## WHAT YOU ARE ASKED TO DO
The answer must consist of every line in the records that contains the word "bias".

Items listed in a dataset
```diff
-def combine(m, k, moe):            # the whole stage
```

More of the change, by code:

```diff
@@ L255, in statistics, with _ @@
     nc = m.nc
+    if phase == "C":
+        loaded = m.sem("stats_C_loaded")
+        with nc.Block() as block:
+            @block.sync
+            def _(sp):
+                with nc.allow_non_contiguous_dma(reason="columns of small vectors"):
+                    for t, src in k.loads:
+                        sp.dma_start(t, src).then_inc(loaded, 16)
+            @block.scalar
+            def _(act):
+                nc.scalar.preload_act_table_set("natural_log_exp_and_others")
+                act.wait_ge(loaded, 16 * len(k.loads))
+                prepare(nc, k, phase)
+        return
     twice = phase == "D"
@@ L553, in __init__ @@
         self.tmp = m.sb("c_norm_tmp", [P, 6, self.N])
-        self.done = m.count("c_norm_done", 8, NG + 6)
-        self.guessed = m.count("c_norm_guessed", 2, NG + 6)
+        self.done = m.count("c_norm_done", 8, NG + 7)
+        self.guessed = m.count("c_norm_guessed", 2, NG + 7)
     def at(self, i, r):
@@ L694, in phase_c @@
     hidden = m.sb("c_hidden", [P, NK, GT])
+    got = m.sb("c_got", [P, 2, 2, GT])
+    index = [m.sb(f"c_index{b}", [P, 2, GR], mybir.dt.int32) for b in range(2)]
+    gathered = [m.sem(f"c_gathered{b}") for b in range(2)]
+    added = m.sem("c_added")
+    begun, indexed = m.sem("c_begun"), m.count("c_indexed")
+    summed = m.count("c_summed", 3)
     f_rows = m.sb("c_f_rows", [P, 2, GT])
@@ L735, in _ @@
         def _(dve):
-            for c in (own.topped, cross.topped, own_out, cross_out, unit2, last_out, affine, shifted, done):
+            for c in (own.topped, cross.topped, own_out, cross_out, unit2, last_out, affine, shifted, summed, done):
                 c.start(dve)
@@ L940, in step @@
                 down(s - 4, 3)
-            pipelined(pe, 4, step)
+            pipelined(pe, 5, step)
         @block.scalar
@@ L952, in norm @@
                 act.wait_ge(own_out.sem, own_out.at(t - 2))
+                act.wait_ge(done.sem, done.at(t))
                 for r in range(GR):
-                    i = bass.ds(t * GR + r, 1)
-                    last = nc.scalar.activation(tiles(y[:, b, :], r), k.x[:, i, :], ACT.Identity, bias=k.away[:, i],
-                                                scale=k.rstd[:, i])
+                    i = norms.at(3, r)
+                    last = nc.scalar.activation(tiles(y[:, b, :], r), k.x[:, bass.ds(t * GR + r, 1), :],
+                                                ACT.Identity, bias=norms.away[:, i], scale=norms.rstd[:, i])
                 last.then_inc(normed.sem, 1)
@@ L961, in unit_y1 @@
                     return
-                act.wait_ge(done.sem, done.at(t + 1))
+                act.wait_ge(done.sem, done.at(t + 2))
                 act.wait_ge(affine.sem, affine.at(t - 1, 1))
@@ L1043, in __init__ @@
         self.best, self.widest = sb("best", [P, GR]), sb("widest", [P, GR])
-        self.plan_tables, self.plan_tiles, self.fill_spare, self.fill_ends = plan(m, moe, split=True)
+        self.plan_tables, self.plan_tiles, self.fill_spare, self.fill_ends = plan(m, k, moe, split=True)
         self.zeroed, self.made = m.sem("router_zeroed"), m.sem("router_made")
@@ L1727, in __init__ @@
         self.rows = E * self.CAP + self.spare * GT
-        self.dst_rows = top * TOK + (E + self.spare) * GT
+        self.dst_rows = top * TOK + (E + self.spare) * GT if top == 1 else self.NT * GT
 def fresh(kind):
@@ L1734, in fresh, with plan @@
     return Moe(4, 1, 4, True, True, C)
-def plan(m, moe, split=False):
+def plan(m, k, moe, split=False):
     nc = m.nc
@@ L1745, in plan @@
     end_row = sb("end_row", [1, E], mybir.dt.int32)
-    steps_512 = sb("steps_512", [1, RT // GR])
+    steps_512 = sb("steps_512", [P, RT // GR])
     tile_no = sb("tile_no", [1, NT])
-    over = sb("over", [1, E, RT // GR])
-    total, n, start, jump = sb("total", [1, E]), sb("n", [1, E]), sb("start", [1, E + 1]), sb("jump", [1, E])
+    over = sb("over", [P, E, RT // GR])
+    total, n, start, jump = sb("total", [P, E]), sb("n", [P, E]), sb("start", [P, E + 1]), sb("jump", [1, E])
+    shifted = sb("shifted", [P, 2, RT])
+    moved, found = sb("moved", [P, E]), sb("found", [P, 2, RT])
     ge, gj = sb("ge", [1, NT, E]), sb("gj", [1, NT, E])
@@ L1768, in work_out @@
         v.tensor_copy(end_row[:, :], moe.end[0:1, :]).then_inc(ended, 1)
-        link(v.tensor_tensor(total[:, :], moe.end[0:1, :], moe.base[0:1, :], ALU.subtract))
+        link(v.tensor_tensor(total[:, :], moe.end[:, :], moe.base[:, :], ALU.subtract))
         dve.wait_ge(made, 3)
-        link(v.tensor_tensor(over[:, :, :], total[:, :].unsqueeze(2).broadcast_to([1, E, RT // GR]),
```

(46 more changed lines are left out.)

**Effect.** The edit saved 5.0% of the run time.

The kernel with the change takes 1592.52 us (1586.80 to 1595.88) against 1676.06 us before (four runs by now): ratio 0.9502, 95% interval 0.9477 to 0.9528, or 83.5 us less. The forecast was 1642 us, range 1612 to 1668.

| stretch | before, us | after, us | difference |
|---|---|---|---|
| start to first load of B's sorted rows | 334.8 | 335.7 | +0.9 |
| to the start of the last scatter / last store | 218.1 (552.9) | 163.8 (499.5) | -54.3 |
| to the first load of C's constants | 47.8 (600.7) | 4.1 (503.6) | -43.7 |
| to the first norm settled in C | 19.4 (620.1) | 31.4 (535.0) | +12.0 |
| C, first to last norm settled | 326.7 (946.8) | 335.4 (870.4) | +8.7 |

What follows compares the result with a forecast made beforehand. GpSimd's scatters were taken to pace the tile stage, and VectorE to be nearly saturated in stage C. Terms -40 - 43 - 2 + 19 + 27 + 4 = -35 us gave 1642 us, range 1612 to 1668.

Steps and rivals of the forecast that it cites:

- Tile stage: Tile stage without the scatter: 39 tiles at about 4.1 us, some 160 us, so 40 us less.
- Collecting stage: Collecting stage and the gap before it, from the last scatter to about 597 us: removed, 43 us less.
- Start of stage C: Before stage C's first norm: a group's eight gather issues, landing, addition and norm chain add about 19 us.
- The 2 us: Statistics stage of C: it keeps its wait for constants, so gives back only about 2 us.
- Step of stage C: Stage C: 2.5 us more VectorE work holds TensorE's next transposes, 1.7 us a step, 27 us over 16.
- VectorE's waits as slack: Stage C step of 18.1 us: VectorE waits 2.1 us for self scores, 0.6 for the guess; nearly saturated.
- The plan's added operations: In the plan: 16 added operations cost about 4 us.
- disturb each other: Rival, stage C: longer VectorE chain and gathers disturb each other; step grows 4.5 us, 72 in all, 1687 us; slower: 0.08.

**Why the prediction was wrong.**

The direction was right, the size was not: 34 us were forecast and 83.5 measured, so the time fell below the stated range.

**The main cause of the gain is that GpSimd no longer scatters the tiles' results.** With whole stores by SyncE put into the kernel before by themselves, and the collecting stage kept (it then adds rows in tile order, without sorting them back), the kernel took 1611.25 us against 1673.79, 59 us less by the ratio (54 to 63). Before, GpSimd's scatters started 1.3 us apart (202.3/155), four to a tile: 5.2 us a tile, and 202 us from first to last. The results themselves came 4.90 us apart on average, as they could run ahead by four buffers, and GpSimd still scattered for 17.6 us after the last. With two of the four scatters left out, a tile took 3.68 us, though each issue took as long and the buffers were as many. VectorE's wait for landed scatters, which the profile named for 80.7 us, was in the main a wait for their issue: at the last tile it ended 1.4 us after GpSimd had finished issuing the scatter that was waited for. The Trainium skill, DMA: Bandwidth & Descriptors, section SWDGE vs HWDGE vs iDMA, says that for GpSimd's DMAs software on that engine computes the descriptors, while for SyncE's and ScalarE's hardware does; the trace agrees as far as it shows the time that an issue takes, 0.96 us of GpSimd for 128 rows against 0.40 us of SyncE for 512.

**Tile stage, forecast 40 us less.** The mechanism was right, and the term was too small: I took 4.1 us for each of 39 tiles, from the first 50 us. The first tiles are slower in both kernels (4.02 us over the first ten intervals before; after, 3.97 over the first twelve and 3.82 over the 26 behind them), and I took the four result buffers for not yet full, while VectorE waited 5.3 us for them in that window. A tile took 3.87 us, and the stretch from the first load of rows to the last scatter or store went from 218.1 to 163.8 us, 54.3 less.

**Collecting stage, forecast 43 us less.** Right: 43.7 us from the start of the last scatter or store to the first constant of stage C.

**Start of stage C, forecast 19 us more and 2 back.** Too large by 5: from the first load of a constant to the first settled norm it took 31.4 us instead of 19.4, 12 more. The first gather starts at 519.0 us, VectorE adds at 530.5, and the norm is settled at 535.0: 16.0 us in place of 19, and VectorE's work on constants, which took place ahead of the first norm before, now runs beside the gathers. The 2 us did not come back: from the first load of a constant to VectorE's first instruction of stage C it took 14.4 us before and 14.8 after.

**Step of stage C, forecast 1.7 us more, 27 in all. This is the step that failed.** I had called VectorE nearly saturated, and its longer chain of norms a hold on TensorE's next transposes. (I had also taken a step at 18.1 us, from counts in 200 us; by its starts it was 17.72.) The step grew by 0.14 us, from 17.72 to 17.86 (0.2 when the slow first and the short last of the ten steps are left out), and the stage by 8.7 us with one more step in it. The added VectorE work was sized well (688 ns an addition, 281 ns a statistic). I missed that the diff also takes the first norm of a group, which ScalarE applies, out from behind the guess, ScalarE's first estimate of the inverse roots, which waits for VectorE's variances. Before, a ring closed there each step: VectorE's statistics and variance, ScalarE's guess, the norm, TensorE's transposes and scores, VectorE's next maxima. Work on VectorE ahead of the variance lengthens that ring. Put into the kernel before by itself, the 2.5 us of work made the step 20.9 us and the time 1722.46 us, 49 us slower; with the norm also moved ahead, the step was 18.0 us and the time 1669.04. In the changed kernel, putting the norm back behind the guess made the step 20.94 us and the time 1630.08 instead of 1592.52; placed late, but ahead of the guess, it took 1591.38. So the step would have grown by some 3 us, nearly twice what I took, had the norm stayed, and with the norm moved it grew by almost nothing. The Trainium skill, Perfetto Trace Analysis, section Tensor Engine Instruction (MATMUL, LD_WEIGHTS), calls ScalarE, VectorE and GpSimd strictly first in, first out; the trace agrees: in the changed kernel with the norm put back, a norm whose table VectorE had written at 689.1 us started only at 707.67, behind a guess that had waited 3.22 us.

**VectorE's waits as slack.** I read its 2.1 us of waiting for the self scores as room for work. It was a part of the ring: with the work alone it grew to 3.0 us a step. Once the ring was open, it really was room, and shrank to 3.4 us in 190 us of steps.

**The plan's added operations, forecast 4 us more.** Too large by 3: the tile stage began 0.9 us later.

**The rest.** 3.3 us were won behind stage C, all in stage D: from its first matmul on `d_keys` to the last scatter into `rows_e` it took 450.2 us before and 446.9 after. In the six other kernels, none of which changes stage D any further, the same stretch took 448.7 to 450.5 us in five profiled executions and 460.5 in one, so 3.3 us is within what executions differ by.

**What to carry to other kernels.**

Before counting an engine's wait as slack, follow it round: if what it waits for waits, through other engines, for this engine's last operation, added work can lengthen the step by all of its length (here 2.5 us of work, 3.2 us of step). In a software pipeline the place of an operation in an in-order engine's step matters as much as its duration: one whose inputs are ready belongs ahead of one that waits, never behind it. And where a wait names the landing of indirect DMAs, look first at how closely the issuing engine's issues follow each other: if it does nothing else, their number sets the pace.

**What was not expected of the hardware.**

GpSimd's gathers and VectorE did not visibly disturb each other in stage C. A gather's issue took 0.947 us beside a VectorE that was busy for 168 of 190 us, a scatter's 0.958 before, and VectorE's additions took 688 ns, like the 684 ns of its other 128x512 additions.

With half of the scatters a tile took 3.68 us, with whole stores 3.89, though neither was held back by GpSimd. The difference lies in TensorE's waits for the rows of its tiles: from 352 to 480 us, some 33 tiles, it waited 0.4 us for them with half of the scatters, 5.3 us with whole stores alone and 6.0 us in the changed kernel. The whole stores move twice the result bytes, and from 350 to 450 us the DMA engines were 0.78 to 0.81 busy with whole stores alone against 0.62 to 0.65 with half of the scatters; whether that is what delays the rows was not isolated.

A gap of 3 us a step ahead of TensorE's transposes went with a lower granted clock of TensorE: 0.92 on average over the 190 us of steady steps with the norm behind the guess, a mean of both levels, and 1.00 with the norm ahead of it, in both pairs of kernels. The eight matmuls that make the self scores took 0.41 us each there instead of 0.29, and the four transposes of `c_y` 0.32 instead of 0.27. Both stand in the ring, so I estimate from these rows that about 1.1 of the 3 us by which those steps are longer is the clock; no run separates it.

## OUTPUT OF THE TASK
-                    last = nc.scalar.activation(tiles(y[:, b, :], r), k.x[:, i, :], ACT.Identity, bias=k.away[:, i],
+                                                ACT.Identity, bias=norms.away[:, i], scale=norms.rstd[:, i])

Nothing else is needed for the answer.